Sarkozy, que há alguns meses vem colecionando apenas escorregões, deve dar mais brilho a essa vitória. Ele adora se apresentar como senhor da guerra. O engajamento do presidente francês na primeira fila da coalizão formada contra Kadafi é ainda mais maravilhoso porque ocorreu após longos anos de deslumbramento da França com o ex-ditador da Líbia.

Mesmo antes de assumir a presidência, Sarkozy mantinha relações afetuosas com Kadafi, que começaram em 2005, quando ele era ministro do Interior. Claro que Kadafi era um personagem nauseabundo. Já havia entrado em guerra contra a França no Chade.

Protetor do terrorismo internacional, ele explodiu um DC-10 da UTA sob o Níger, em 1989, matando 170 pessoas. No entanto, há alguns anos, um novo Kadafi havia surgido, mais gentil, humanista, tolerante. E o líbio não se contentava apenas em dizer belas palavras. Ele agia.

Em 2003, renunciou às armas nucleares. Rompeu com os terroristas. E chegou até a apoiar a guerra de George W. Bush contra o Iraque depois dos atentados de 11 de setembro de 2001. Portanto, foi esse Kadafi, completamente mudado, branco como um lírio do campo, que Sarkozy, então ministro do Interior, procurou atrair em 2005.

O braço direito de Sarkozy, Claude Guéant (que depois tornou-se ministro do Interior), entrou em negociações com o ditador e estabeleceu vínculos estreitos com a polícia da Líbia para lutar contra um inimigo comum: a Al-Qaeda.

A França teve um papel fundamental na formação das "forças especiais líbias", que prenderam e torturaram os opositores de Kadafi, incluindo um grupo de enfermeiras búlgaras acusadas por Trípoli de contaminar as crianças líbias com o vírus da aids.

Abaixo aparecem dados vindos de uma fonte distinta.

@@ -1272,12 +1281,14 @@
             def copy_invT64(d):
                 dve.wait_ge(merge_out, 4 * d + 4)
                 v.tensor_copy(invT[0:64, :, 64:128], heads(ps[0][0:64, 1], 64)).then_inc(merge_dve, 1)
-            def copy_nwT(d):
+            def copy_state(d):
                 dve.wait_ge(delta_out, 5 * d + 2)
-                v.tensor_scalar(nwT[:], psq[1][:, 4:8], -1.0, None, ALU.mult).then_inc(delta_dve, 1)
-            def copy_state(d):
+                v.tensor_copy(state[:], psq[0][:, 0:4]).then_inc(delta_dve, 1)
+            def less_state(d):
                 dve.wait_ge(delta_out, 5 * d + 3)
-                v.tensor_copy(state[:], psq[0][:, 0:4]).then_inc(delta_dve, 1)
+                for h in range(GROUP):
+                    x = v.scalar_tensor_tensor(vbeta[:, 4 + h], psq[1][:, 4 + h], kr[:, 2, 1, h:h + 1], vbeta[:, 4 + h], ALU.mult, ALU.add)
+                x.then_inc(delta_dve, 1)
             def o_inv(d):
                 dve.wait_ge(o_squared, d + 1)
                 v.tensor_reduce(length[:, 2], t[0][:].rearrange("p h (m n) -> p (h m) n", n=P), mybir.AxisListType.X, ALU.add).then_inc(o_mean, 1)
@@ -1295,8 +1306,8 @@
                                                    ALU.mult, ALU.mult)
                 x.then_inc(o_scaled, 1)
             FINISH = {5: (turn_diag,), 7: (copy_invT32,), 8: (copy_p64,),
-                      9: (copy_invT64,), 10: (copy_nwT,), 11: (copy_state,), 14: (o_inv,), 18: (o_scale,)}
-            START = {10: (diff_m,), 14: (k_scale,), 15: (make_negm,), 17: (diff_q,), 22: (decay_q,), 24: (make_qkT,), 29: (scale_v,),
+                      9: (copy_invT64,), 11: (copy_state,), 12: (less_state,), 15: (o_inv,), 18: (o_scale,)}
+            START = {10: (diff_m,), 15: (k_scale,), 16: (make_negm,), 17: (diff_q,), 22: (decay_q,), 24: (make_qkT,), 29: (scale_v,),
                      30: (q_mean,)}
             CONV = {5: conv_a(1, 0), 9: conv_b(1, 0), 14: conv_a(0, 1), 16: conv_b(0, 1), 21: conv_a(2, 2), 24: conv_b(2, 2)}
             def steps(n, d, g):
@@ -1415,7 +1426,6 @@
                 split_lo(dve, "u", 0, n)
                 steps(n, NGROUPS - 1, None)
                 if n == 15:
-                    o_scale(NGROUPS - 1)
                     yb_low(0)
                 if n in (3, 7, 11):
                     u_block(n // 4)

Em 2007, Sarkozy assumiu a presidência e sonhou em criar uma "União Mediterrânea", da qual a Líbia seria um dos pilares. Ele quis vender tecnologia a Trípoli, tanto as centrais nucleares da Areva e como os aviões Rafale.

Kadafi estava radiante e deu "de presente" as enfermeiras búlgaras, entregues à então mulher de Sarkozy, Cecília, e a Claude Guéant. O ditador cobrou pela gentileza, exigindo uma visita de Estado a Paris. Sarkozy não via malícia nisso.

Kadafi desembarcou na capital francesa com seu séquito de esplêndidas mulheres negras com adornos carnavalescos. Exigiu ficar em sua tenda das "mil e uma noites" instalada no gramado do Hotel Marigny, no centro da cidade. Sarkozy ficou "à beira de uma crise de nervos". Mesmo assim, o presidente cedeu aos caprichos do amigo Kadafi. A humilhação foi terrível, tanto que Kadafi renegou as promessas feitas e assinou contratos de algumas centenas de milhões de euros, não de 10 ou 15 bilhões como previsto.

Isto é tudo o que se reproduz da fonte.